Forward Looking Statements

     This communication includes forward-looking statements.  There are a number of risks and uncertainties that could cause actual results to differ materially from the forward-looking statements made herein.   The factors that could cause actual results to differ materially from these forward-looking statements include Exelon's ability to achieve the synergies contemplated by the proposed transaction, Exelon's ability to promptly and effectively integrate the businesses of NRG and Exelon, and the timing to consummate the proposed transaction and obtain required regulatory approvals as well as those discussed in (1) the Exchange Offer Documents; (2) Exelon's 2008 Annual Report on Form 10-K in (a) ITEM 1A. Risk Factors, (b) ITEM 7. Management's Discussion and Analysis of Financial Condition and Results of Operations and (c) ITEM 8. Financial Statements and Supplementary Data: Note 18; (3) Exelon's First Quarter 2009 Quarterly Report on Form 10-Q in (a) Part II, Other Information, ITEM 1A. Risk Factors and (b) Part I, Financial Information, ITEM 1. Financial Statements: Note 13; and (4) other factors discussed in Exelon's filings with the SEC.  Readers are cautioned not to place undue reliance on these forward-looking statements, which apply only as of the date of this communication.  Exelon does not undertake any obligation to publicly release any revision to its forward-looking statements to reflect events or circumstances after the date of this communication, except as required by law.
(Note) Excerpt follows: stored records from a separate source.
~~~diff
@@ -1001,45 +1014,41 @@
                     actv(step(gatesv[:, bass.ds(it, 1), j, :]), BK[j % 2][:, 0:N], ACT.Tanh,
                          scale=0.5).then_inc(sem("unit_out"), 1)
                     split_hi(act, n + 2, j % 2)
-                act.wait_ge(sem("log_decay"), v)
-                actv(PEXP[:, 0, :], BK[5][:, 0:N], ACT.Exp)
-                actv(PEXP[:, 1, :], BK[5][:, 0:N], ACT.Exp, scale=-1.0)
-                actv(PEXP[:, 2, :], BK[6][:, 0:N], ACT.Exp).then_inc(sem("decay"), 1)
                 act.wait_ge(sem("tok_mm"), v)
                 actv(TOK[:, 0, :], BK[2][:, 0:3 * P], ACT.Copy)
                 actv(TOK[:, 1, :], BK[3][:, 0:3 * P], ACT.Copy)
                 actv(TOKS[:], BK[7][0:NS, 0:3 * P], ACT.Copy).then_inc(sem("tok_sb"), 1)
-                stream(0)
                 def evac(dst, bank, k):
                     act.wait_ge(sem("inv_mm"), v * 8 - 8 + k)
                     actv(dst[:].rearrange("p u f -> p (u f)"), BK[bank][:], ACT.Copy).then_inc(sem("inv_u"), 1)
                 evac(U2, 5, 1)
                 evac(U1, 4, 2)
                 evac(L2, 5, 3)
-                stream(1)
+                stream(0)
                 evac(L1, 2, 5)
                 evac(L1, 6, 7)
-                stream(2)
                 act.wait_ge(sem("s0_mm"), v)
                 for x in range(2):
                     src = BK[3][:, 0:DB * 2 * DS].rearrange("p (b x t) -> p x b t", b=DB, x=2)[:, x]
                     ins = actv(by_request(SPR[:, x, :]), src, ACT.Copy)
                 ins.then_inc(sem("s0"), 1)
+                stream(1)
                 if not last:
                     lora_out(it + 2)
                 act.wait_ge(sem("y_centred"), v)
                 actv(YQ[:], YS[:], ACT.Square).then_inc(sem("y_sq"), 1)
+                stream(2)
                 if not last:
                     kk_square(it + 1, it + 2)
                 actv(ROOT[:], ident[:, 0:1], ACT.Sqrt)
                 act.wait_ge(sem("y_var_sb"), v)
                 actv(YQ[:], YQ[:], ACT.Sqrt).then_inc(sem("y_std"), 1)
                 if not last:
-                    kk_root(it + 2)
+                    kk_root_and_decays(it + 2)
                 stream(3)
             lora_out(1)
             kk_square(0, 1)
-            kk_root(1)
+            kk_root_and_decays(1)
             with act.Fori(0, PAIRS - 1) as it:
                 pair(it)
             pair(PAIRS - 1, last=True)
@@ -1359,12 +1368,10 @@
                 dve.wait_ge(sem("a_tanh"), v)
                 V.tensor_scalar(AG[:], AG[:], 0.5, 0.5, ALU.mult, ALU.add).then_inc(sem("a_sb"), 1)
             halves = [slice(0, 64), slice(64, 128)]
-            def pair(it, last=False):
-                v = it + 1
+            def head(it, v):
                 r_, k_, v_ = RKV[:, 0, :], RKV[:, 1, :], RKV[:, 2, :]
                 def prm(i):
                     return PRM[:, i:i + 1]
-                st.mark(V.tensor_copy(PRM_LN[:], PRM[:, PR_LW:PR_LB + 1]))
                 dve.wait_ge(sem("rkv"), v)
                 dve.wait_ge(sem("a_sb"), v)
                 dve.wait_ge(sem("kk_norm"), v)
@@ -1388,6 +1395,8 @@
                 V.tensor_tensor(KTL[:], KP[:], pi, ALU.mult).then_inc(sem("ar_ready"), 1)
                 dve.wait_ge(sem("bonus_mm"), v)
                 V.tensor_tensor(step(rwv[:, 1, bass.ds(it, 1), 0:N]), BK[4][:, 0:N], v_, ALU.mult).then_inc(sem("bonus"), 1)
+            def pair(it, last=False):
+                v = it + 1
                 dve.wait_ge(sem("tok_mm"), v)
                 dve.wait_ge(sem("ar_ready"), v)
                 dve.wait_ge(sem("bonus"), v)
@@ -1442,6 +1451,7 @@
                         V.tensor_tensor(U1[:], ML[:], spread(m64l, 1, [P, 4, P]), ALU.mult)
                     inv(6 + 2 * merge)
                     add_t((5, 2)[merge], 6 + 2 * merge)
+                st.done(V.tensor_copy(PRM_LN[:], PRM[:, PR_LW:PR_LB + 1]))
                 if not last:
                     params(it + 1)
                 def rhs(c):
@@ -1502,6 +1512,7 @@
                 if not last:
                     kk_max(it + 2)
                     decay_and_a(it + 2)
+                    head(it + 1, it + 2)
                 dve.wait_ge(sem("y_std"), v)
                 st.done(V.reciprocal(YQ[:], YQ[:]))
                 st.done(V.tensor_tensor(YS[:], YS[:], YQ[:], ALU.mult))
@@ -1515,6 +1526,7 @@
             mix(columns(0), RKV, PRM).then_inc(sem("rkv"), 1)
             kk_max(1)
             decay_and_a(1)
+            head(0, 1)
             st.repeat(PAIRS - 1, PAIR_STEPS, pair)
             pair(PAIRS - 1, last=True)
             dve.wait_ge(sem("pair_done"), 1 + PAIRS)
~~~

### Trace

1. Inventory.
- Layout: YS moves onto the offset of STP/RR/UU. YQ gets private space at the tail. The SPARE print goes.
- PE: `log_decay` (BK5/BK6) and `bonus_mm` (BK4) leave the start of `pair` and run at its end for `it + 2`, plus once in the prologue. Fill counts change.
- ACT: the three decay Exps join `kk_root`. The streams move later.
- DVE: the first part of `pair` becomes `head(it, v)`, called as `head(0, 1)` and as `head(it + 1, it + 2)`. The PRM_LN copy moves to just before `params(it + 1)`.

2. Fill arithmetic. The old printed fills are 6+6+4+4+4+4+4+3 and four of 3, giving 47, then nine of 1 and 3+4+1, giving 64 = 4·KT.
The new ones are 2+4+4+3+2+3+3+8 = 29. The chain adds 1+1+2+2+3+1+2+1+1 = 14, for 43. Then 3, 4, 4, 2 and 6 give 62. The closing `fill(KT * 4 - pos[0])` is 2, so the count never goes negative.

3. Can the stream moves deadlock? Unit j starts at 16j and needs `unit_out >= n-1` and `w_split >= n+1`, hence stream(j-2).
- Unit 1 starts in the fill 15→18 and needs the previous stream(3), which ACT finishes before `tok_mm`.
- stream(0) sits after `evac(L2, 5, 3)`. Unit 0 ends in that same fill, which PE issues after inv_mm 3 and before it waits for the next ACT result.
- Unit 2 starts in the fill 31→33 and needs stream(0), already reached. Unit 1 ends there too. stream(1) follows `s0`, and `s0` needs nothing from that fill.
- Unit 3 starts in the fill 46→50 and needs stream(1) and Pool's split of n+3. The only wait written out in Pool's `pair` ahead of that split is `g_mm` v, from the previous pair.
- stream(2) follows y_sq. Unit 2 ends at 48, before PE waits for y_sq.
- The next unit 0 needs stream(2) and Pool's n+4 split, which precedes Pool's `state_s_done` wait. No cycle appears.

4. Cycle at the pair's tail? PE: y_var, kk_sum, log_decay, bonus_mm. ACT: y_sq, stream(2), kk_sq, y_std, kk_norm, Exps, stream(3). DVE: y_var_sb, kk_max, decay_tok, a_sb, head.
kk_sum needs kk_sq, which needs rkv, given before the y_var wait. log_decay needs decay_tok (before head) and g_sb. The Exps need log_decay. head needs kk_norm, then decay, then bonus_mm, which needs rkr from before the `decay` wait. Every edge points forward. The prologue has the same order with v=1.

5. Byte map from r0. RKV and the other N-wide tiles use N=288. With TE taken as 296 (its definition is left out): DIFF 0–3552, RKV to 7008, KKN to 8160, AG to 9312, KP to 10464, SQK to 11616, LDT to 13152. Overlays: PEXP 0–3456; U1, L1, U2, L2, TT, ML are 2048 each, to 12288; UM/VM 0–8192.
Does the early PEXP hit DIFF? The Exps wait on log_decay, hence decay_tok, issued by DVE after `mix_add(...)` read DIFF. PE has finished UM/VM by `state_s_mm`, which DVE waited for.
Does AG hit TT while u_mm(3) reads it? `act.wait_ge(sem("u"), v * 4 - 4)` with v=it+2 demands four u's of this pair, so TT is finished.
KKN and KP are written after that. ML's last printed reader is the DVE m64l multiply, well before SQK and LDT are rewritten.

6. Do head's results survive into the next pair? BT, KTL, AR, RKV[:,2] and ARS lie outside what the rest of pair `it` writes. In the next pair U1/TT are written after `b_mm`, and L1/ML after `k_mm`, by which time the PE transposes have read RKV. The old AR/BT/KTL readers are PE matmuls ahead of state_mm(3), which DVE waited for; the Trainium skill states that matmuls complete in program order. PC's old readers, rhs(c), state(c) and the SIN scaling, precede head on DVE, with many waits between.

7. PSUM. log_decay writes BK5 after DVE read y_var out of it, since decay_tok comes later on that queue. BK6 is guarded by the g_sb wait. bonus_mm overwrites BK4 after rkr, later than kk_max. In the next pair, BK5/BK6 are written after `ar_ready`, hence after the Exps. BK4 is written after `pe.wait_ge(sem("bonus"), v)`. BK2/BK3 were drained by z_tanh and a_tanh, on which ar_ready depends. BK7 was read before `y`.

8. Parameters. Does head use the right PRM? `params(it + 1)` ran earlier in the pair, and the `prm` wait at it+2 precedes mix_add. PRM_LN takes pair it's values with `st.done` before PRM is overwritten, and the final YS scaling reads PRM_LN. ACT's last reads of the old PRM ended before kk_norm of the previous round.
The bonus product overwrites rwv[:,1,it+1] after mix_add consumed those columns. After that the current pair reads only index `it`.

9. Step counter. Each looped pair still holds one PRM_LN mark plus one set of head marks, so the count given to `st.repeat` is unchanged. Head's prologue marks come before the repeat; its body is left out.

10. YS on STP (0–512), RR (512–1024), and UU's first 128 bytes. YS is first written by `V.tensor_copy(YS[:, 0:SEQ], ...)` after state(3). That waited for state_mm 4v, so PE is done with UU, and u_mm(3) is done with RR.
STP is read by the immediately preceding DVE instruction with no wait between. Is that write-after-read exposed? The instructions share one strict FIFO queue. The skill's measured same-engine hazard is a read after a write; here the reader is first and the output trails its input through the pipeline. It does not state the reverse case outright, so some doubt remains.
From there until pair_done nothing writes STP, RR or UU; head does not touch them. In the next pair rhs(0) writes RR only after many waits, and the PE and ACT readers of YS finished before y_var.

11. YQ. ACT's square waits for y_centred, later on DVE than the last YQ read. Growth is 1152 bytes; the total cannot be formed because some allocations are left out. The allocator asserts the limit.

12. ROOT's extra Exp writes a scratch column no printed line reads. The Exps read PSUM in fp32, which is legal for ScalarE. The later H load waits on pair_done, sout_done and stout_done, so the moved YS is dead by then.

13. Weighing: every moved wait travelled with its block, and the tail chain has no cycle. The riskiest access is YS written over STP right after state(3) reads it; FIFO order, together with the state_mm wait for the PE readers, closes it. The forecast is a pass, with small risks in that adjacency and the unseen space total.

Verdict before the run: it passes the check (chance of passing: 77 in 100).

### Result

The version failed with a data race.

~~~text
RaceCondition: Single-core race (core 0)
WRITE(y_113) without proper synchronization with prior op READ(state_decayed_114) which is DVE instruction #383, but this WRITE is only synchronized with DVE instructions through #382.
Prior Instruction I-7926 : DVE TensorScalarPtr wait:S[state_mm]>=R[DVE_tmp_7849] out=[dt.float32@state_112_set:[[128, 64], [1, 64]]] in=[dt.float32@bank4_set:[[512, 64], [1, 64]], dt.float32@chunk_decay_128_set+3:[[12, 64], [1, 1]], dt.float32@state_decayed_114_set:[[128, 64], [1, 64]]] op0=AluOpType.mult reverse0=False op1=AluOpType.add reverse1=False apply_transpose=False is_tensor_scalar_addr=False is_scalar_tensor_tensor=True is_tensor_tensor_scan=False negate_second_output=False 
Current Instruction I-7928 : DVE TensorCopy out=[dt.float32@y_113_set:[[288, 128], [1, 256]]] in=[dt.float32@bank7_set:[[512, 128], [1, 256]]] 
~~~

     Statements made in connection with the Offer are not subject to the safe harbor protections provided to forward-looking statements under the Private Securities Litigation Reform Act of 1995.

     All information in this communication concerning NRG, including its business, operations, and financial results, was obtained from public sources.  While Exelon has no knowledge that any such information is inaccurate or incomplete, Exelon has not had the opportunity to verify any of that information.